Non altrettanto evidente è parlare della semplicità di questa attività
che risiede nello spirito che dovrebbe animare ogni ente che eroga servizi:
soddisfare il cittadino-cliente, dare all’interlocutore quello che noi ci
aspetteremmo se fossimo al suo posto. Semplice da enunciare, più difficile
da realizzare. Tanto più che molti dei servizi sono forniti in monopolio.

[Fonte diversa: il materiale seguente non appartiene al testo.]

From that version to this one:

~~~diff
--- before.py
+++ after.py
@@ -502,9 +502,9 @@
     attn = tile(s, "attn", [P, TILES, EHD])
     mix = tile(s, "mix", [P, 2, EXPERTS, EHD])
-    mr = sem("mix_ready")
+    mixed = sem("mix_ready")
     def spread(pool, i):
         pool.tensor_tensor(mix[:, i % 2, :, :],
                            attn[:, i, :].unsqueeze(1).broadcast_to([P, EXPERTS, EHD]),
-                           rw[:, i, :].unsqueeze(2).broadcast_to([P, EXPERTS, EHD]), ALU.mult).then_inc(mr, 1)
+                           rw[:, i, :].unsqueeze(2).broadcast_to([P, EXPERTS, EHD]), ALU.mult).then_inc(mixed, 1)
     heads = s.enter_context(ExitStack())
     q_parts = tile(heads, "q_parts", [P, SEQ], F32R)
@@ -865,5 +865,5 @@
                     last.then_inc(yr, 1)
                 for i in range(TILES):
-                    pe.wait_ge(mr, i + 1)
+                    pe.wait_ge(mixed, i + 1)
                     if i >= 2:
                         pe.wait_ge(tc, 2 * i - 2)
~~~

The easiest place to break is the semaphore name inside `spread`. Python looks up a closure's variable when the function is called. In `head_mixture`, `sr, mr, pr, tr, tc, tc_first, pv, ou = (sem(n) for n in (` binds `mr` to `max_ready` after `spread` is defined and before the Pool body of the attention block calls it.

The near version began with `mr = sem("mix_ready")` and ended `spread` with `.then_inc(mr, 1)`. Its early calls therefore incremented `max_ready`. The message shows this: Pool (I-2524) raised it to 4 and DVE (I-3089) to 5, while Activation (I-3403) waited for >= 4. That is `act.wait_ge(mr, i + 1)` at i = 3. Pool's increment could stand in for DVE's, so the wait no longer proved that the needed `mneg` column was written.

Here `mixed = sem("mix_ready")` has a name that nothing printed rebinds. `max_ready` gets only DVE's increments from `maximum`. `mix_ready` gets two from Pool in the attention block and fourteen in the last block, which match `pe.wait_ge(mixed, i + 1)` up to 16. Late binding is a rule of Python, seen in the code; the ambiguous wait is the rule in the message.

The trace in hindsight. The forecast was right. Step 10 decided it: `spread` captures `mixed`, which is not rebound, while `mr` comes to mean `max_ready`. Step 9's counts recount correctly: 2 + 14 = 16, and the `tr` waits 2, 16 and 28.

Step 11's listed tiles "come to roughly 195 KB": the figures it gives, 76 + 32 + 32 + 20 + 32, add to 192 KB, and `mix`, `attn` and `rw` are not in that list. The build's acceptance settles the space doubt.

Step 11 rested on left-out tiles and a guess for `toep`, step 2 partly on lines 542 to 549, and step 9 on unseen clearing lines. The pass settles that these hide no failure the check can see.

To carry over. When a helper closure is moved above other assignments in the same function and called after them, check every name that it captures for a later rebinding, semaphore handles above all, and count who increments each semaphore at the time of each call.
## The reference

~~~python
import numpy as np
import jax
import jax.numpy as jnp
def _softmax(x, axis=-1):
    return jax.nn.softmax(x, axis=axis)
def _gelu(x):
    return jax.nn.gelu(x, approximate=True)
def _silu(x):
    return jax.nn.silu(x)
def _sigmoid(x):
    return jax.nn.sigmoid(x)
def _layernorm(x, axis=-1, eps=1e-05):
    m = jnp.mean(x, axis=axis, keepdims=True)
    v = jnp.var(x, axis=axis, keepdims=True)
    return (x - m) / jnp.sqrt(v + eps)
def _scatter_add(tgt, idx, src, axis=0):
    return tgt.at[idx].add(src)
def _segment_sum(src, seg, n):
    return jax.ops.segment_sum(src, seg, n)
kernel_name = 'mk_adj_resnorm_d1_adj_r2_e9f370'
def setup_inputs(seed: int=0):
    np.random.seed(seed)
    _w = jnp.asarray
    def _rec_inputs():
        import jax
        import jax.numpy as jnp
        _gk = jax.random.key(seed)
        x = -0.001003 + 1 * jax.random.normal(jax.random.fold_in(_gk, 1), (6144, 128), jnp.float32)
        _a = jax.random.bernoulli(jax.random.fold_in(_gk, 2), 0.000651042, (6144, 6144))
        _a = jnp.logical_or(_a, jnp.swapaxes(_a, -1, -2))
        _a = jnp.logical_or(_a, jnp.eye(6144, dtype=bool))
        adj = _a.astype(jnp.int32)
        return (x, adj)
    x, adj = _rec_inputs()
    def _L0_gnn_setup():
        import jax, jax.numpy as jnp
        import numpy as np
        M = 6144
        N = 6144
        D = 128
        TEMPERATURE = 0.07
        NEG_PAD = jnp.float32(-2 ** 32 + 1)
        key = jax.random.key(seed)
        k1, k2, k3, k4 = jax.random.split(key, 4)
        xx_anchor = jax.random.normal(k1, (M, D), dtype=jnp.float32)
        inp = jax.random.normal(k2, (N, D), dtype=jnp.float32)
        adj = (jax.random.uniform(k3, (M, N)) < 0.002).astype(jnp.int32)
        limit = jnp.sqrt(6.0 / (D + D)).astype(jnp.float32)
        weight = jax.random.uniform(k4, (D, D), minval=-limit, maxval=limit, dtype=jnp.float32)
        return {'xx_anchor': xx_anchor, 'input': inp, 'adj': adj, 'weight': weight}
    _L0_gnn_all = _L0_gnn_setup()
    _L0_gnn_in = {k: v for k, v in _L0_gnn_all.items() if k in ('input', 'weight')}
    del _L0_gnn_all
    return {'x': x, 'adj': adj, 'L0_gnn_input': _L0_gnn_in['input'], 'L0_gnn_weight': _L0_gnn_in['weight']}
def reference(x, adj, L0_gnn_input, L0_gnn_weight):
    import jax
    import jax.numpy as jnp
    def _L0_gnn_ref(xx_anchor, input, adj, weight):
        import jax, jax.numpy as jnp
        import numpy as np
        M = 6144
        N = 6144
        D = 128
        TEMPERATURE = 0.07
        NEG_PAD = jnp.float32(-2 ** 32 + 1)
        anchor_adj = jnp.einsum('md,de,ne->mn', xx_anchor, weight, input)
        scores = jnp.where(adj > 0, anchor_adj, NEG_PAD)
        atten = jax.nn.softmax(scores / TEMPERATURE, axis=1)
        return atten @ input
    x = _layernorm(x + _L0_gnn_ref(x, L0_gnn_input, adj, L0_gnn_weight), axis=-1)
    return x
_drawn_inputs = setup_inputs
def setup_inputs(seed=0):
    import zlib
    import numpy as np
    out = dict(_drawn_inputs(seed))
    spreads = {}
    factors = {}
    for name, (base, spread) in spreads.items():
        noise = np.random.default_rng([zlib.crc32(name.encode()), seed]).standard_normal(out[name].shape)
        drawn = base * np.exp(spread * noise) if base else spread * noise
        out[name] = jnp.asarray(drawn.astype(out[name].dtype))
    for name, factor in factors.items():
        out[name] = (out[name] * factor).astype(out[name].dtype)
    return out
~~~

Per ottenere un passaporto o regolarizzare la propria posizione militare è
al Consolato, e non ad altri, che occorre rivolgersi. Ecco, dunque, il
rischio: se chi è al di là dello sportello non ha alternative, lo spirito
di servizio di chi è al di qua dello sportello è destinato ad
affievolirsi. Ma è proprio vero, poi, che non ci sono concorrenti? Se si
allarga la prospettiva, si scopre che, in realtà, la concorrenza è
internazionale, e la posta in gioco è molto alta: si tratta della
competitività stessa del sistema Paese. L’efficienza della pubblica
amministrazione - in Italia e all’estero - è indispensabile per essere
competitivi. Un ufficio dinamico e gradevole fornirà ai connazionali
servizi in linea con le loro attese, consoliderà il loro senso
d’appartenenza, l’orgoglio della loro identità, darà ai cittadini del
Paese ospitante l’immagine di un’Italia moderna e accogliente.
L’immagine è uno specchio che ispira fiducia e ha riflessi sulla capacità
di attirare investimenti, incrementare consumi, affermare idee. Giustamente,
la prima conferenza dei Consoli e questo secondo momento d’incontro, che
oggi sì apre, sottolineano l’importanza dell’attenzione al cliente.
Sportelli polifunzionali, cura degli ambienti, centralini che non infliggano
agli utenti interminabili musichette d’attesa, siti Internet riconoscibili
senza essere standardizzati, procedure più snelle, misura del grado di
soddisfazione degli utenti: dietro tutto questo c è un salto culturale.
C’è la voglia di trattare l’interlocutore con attenzione ed efficienza.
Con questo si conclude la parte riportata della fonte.